Huawei pitches new chip design path around sanctions

Huawei says a new semiconductor design approach could help it work around US restrictions that have limited access to advanced chipmaking tools. The company is positioning the technique as an alternative to traditional transistor shrinking as Moore's Law slows.

Huawei is promoting a new semiconductor design strategy it says could reduce the impact of US sanctions and help it keep advancing chip performance despite restrictions on access to the most advanced lithography equipment. The company says the approach, called time scaling, would improve processing by optimizing chip operations and shortening distances around circuits rather than relying on conventional geometric scaling, where smaller transistors are used to boost performance.

By 2031, it expects to produce chips as capable as those that are conventionally made with transistor measurements of just 1.4 nanometers (billionths of a meter). Huawei says the design method expands from a single-layer to a double-layer architecture, with circuitry effectively folded into vertical structures rather than arranged in flatter layouts.

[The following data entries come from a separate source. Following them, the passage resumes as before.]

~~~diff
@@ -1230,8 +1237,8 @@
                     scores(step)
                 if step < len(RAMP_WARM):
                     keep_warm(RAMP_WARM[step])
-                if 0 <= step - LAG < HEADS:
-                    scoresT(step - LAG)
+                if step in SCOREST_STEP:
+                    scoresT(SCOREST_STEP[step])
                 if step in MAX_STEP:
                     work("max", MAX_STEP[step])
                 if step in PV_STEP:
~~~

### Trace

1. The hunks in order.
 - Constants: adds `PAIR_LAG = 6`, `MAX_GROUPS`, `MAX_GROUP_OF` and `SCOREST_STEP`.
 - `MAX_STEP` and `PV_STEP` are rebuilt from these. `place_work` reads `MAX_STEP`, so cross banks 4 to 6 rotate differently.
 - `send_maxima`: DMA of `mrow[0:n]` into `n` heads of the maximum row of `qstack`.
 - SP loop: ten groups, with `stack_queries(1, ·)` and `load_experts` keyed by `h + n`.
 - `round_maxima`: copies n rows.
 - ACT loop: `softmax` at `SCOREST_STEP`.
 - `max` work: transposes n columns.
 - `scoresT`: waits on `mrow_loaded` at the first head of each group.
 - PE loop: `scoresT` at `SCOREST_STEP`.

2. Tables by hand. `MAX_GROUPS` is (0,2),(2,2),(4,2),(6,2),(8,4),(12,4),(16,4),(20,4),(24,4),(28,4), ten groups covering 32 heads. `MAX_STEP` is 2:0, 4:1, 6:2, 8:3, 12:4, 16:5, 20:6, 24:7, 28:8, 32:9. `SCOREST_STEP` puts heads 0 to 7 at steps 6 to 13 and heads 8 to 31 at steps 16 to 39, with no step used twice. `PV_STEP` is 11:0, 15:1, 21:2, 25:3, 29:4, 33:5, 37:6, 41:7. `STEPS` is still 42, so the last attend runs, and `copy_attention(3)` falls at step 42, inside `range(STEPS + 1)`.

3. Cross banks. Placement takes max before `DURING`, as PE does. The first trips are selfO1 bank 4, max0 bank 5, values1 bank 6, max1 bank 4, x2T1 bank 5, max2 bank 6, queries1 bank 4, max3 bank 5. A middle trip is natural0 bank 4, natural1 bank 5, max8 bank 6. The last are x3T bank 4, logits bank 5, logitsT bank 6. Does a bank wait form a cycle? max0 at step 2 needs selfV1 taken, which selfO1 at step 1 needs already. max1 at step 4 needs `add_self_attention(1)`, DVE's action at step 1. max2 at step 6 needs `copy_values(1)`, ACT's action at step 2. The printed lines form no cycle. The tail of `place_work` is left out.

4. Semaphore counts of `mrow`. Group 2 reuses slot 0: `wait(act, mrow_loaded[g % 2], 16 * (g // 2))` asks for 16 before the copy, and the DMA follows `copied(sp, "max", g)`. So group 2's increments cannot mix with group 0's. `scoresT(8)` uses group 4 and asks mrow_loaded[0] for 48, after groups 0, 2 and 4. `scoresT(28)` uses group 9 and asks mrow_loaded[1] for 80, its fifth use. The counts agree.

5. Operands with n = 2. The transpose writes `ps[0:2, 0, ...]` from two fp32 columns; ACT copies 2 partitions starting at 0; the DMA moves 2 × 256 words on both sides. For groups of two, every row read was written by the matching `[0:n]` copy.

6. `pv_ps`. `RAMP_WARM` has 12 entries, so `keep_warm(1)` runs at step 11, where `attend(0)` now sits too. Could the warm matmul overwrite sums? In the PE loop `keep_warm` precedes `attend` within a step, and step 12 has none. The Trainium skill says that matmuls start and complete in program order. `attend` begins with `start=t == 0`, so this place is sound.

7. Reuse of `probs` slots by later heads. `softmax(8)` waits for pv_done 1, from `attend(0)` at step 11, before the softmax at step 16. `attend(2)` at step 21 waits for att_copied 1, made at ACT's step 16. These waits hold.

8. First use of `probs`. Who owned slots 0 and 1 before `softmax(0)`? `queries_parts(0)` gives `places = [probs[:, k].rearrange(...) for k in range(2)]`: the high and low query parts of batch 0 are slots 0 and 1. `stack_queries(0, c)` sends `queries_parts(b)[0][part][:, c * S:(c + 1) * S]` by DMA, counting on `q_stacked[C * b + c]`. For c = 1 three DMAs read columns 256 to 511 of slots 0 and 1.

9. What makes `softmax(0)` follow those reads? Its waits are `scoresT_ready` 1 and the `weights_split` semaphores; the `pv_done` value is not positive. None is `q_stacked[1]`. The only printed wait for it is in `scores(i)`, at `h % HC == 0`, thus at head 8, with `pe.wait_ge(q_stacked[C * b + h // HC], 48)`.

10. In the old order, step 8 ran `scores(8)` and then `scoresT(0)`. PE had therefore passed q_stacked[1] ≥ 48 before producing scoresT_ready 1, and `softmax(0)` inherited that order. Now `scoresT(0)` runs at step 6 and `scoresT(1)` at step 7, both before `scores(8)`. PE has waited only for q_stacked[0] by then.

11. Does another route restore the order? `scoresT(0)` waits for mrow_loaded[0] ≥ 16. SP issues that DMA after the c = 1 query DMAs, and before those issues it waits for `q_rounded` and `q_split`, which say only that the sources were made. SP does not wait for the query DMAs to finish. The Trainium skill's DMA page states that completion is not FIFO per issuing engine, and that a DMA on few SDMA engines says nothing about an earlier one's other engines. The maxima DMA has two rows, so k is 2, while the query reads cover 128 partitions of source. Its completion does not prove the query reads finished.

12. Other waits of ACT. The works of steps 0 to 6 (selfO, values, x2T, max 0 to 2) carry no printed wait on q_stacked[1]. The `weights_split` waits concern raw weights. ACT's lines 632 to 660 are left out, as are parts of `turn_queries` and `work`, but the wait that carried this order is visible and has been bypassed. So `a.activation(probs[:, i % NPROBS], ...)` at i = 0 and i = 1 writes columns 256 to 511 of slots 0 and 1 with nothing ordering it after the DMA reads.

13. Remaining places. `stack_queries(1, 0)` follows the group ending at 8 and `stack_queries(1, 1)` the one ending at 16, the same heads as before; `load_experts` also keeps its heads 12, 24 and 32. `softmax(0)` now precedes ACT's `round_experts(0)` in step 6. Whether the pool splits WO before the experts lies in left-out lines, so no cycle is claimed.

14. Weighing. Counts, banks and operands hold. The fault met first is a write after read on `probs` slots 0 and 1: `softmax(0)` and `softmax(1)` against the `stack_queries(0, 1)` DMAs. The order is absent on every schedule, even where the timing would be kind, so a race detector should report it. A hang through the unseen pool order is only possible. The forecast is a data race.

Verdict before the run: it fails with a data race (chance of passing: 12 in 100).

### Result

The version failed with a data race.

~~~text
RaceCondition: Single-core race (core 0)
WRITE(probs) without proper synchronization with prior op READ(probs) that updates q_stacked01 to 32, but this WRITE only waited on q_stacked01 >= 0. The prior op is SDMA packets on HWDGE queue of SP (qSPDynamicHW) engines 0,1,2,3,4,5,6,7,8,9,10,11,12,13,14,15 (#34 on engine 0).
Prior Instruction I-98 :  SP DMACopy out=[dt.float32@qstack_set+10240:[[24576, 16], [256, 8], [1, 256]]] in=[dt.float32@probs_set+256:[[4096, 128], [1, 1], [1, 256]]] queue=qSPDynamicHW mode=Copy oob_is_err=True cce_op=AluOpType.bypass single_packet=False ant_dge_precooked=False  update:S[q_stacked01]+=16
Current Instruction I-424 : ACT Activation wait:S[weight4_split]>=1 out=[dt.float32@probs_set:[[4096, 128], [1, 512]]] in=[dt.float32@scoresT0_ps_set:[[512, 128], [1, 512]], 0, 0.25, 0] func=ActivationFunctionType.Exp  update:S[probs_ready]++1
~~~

It has named this design concept LogicFolding and linked it rhetorically to “Her’s Law,” a reference to semiconductor executive He Tingbo and a pointed contrast with the weakening relevance of Moore’s Law.

Huawei has publicly acknowledged that its lack of access to extreme ultraviolet lithography prevents it from continuing to compete through transistor miniaturization alone. Today’s most sophisticated smartphones run on 3-nanometer chips. Huawei said that after Kirin 9030Pro launched in 2025, its chips may have reached saturation, with future progress becoming much harder under current constraints. Those Kirin 9030Pro chips are believed by analysts to use an optimized 7-nanometer design process manufactured by SMIC.

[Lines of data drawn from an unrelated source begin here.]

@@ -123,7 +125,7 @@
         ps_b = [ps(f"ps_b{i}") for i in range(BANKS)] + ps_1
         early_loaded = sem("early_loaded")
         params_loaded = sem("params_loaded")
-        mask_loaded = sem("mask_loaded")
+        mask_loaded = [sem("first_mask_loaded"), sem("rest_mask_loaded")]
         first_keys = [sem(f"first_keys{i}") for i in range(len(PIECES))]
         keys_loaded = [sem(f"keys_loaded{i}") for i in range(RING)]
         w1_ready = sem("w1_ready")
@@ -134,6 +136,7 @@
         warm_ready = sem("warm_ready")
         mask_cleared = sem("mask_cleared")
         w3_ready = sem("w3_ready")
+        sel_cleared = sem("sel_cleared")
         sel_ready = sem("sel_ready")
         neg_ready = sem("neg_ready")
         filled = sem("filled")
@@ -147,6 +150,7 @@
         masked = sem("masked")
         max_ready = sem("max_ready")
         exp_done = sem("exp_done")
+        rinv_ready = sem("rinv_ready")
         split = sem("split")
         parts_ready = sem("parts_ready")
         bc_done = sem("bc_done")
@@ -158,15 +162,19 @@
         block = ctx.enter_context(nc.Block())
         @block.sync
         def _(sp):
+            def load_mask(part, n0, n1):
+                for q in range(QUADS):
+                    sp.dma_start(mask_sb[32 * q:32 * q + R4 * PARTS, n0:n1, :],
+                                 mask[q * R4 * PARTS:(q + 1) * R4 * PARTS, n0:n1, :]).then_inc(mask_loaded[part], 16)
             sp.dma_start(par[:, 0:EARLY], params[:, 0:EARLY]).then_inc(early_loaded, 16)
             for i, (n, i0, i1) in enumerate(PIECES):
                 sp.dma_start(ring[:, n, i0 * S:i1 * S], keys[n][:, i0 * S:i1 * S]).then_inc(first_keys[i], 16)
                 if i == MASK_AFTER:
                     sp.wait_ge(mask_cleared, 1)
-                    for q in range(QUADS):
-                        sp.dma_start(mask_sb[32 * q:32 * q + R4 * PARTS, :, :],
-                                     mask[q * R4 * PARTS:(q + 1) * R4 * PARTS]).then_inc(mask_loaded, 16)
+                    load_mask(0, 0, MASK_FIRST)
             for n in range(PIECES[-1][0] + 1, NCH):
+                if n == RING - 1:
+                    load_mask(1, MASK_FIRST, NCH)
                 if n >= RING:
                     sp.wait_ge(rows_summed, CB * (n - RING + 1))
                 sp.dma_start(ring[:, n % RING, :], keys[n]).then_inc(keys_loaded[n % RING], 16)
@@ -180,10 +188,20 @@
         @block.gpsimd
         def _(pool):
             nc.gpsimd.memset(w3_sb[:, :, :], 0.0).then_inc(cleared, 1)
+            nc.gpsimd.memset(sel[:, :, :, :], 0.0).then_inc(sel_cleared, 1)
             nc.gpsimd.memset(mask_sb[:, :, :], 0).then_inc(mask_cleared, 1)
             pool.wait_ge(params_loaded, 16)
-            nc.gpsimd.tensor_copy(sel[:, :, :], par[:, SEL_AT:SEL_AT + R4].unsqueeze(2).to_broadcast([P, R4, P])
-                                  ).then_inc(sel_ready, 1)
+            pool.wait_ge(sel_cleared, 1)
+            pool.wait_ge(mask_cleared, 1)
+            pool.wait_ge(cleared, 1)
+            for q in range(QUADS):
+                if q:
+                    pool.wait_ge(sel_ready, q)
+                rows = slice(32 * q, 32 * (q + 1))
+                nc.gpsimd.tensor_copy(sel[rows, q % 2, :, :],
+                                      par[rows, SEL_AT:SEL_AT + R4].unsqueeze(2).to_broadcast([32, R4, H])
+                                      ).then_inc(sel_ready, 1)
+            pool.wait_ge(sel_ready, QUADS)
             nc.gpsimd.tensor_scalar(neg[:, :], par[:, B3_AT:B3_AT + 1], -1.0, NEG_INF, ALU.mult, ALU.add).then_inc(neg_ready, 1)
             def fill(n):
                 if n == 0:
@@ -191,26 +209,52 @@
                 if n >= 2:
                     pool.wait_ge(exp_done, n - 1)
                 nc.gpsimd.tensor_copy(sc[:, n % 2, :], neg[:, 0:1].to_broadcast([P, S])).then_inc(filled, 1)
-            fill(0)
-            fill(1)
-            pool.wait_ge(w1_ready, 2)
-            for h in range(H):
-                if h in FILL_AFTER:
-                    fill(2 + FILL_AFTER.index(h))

The sanctions environment has cut Huawei off from leading foundries such as TSMC and Samsung, while the Dutch government bars ASML from selling extreme ultraviolet lithography equipment to China. ASML has still been able to sell older deep ultraviolet lithography machines there, and it still counted China as its single biggest market last year, responsible for more than €9.5 billion (?.1bn) of its revenues, roughly 29% of the total. SMIC is believed to have combined deep ultraviolet lithography with multiple patterning to make optimized 7-nanometer chips, though experts say the process is likely to produce lower yields and may not be economical.

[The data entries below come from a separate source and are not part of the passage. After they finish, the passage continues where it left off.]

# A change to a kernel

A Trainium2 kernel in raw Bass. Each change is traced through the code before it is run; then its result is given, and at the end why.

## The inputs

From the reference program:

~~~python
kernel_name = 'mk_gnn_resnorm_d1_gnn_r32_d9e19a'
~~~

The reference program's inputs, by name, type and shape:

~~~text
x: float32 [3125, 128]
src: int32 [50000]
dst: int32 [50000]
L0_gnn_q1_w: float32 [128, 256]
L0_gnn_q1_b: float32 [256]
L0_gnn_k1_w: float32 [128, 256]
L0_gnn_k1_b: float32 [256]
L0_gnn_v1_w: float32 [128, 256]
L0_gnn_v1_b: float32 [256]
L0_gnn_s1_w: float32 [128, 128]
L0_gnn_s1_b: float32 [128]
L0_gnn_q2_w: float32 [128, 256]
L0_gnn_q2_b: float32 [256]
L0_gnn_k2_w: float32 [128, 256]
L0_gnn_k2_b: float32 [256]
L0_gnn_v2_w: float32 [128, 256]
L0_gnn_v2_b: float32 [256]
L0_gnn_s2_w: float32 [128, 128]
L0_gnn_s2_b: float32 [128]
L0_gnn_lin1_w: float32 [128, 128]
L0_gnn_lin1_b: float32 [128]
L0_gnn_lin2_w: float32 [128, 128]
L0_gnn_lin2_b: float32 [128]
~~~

Huawei’s claims remain unverified by third parties, and the company has acknowledged major technical hurdles. The vertical stacking required for LogicFolding would need production tools that do not currently exist, and energy consumption remains a concern. Even if the technology works as described, Huawei would still trail the broader market. TSMC expects to begin mass production of 1.4-nanometer chips in 2028, meaning Huawei’s projected 2031 milestone would arrive years later. Still, any credible breakthrough in chip design would challenge a central assumption behind US export controls and could weaken one of Washington’s most important tools for constraining China’s technology sector.